Carlo Verdone (Enzo) con Renato Scarpa ancora in "Un sacco bello".
In tal senso, emblematico il caso della Sora Lella, al secolo Elena Fabrizi (sorella di Aldo), reduce da piccolissimi camei cinematografici e resa da Verdone una vera star, nel ruolo di sua nonna. Prima in "Bianco rosso e Verdone", poi nel film che io amo di più, "Acqua e sapone", che le valse anche un David di Donatello come miglior attrice non protagonista. Ma potremmo citare anche Mario Brega - ex attore dei western di Leone -, che Verdone portò alla celebrità, soprattutto dopo il ruolo del padre "fascio" di Ruggero in "Un sacco bello" (ma altrettanto degno di lode il camionista "Er principe" di "Bianco, rosso e Verdone").
Ma Carlo Verdone, ovviamente, ha saputo anche andare oltre, non solo regalando un affresco della società popolare da lui vissuta, ma affrontando col passare degli anni tematiche più importanti: il dramma delle baby modelle ("Acqua e sapone"), le manie di grandezza di giovani ingenui, finti duri, perduti tra cinema, musica e sogni di gloria ("Troppo forte"), l'amicizia ed il suo mutare col tempo ("Compagni di scuola"), il rapporto uomo-donna ("Sono pazzo di Iris Blond", "Maledetto il giorno che t'ho incontrato") e i problemi familiari, da "Io e mia sorella" passando per "Viaggi di nozze" e fino ad arrivare al più recente "Io, loro e Lara".
In quest'ultimo, interpretava il ruolo di un sacerdote missionario alle prese con padre e fratelli in una famiglia scombinata, lontanissimo dalle "macchiette" del prete Spinetti di "Acqua e sapone" e del don Alfio di "Un sacco bello".

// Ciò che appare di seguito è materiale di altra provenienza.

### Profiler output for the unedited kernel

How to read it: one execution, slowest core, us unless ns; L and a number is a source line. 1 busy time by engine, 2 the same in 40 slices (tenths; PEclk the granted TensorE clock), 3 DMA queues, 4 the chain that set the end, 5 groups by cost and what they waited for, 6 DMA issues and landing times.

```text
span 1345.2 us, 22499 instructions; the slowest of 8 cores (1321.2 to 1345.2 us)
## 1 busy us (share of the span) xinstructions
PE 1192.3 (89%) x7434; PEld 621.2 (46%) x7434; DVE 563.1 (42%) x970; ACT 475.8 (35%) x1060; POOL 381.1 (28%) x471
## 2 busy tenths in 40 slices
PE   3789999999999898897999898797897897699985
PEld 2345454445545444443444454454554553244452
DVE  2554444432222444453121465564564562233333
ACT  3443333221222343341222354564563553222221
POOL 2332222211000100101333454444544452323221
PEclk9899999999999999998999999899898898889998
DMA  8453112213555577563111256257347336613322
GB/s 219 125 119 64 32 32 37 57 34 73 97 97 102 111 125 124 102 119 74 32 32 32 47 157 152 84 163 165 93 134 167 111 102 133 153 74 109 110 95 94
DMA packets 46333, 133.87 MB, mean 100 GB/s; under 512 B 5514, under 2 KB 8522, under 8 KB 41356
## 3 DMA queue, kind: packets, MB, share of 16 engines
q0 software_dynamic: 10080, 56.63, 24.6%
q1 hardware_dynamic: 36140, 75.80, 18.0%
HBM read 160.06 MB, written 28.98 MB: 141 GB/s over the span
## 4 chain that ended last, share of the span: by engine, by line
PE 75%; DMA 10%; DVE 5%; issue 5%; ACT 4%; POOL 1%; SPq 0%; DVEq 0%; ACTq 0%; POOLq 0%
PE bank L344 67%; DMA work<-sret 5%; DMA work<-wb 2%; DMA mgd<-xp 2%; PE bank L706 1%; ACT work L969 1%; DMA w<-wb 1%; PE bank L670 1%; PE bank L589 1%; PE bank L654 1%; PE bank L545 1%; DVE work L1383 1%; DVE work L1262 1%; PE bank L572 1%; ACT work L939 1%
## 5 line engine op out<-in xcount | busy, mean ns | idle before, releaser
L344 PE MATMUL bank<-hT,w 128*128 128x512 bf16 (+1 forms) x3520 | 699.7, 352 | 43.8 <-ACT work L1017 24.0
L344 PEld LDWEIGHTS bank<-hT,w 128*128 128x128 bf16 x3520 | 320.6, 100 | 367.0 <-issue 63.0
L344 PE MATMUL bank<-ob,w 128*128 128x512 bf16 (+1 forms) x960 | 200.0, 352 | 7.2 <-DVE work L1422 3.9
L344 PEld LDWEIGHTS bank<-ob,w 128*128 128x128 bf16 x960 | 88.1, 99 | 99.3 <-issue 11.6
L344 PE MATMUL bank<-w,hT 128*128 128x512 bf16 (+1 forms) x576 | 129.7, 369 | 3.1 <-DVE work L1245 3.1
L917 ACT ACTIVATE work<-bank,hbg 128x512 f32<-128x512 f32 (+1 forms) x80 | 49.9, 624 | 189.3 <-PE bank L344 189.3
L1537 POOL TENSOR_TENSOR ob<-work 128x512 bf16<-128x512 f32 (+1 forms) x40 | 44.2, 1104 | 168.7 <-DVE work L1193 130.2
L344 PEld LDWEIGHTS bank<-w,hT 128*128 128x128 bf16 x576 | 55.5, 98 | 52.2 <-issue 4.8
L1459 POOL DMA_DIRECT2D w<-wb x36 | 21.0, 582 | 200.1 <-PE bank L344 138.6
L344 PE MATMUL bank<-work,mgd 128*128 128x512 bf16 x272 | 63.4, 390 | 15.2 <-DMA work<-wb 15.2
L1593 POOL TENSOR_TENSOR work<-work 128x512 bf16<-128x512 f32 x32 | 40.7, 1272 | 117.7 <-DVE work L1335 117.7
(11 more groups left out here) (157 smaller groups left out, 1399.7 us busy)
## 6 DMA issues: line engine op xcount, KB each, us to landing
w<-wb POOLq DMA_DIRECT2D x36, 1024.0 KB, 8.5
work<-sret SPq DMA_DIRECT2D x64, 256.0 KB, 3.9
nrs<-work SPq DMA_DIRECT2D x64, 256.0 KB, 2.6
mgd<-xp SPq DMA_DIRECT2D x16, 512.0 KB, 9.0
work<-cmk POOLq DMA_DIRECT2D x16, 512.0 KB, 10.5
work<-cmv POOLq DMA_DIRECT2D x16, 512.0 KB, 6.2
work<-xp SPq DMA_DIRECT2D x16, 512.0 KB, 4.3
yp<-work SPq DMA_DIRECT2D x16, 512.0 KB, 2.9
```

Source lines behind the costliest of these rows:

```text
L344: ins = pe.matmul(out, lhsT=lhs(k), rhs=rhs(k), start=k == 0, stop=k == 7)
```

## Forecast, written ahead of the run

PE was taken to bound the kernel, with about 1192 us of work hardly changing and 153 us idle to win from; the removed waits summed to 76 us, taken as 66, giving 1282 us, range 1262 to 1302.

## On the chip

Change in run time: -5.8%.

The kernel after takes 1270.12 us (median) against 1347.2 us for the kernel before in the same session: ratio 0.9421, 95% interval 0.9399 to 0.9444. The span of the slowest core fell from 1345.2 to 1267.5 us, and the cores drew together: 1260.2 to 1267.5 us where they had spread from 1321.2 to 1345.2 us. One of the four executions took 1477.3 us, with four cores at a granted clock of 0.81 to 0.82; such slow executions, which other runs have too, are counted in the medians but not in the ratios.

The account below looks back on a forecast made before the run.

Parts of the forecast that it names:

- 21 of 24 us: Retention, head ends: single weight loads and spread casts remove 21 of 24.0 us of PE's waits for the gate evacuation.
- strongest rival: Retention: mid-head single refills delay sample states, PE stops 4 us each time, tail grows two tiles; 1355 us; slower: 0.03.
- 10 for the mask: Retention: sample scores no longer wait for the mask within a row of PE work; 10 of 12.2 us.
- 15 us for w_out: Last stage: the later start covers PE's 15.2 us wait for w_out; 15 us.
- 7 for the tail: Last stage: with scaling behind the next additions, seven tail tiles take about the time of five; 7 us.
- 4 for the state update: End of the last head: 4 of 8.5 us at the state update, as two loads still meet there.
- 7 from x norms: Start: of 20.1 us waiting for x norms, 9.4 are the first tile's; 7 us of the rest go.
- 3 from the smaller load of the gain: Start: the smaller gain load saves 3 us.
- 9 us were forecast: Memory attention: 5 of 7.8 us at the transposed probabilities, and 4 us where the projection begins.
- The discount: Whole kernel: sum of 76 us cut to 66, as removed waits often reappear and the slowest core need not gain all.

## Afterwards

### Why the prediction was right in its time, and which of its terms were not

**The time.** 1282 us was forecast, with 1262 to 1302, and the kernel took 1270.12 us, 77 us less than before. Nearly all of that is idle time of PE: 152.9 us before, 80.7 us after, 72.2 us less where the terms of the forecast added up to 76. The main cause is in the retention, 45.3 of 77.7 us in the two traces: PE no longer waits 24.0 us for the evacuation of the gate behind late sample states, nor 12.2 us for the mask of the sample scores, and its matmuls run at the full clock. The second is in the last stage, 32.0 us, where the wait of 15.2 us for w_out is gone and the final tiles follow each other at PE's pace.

Infatti, gran parte della sua produzione cinematografica conta tra gli autori le prestigiose firme di Leo Benvenuti e Piero De Bernardi - autori dei più bei film della "commedia all'italiana" -, nonché musiche raffinate: dal grande Morricone per "Un sacco bello" agli Stadio per "Borotalco" e "Acqua e sapone". Ma forse, rispetto a Totò ed Alberto Sordi la differenza più grande è una sola: la "sfortuna" di aver raggiunto il successo in un'epoca in cui l'età d'oro del cinema era finita. E nonostante questo, Carlo Verdone è sempre riuscito a trovare il punto di vista giusto per raccontare le sue storie, coniugando sapientemente ironia e realismo, comicità e dramma, con quella giusta vena di malinconia che pervade tutti i suoi film, e che ancora lo accomuna agli altri due "miti" da me citati.
Ebbene, in occasione dei suoi settant'anni, non potevo esimermi dall'omaggiare Carlo Verdone, anche se, credo, festeggiare un così importante traguardo in un clima come quello attuale, con teatri e cinema chiusi per ovvie ragioni (tra l'altro, ha da poco dovuto rinviare per la seconda volta l'uscita del suo ultimo film, "Si vive una volta sola", ora previsto per gennaio 2021) non deve essere certo facile per chi ha fatto dello spettacolo la propria esistenza. Ragion per cui, da accanito cinefilo e suo grande ammiratore, ho voluto dare il mio piccolo contributo per mantenere accesa la fiammella della speranza, con la certezza che, prima o poi, potremo tornare a sognare. Auguroni, Carlo, e grazie di tutto!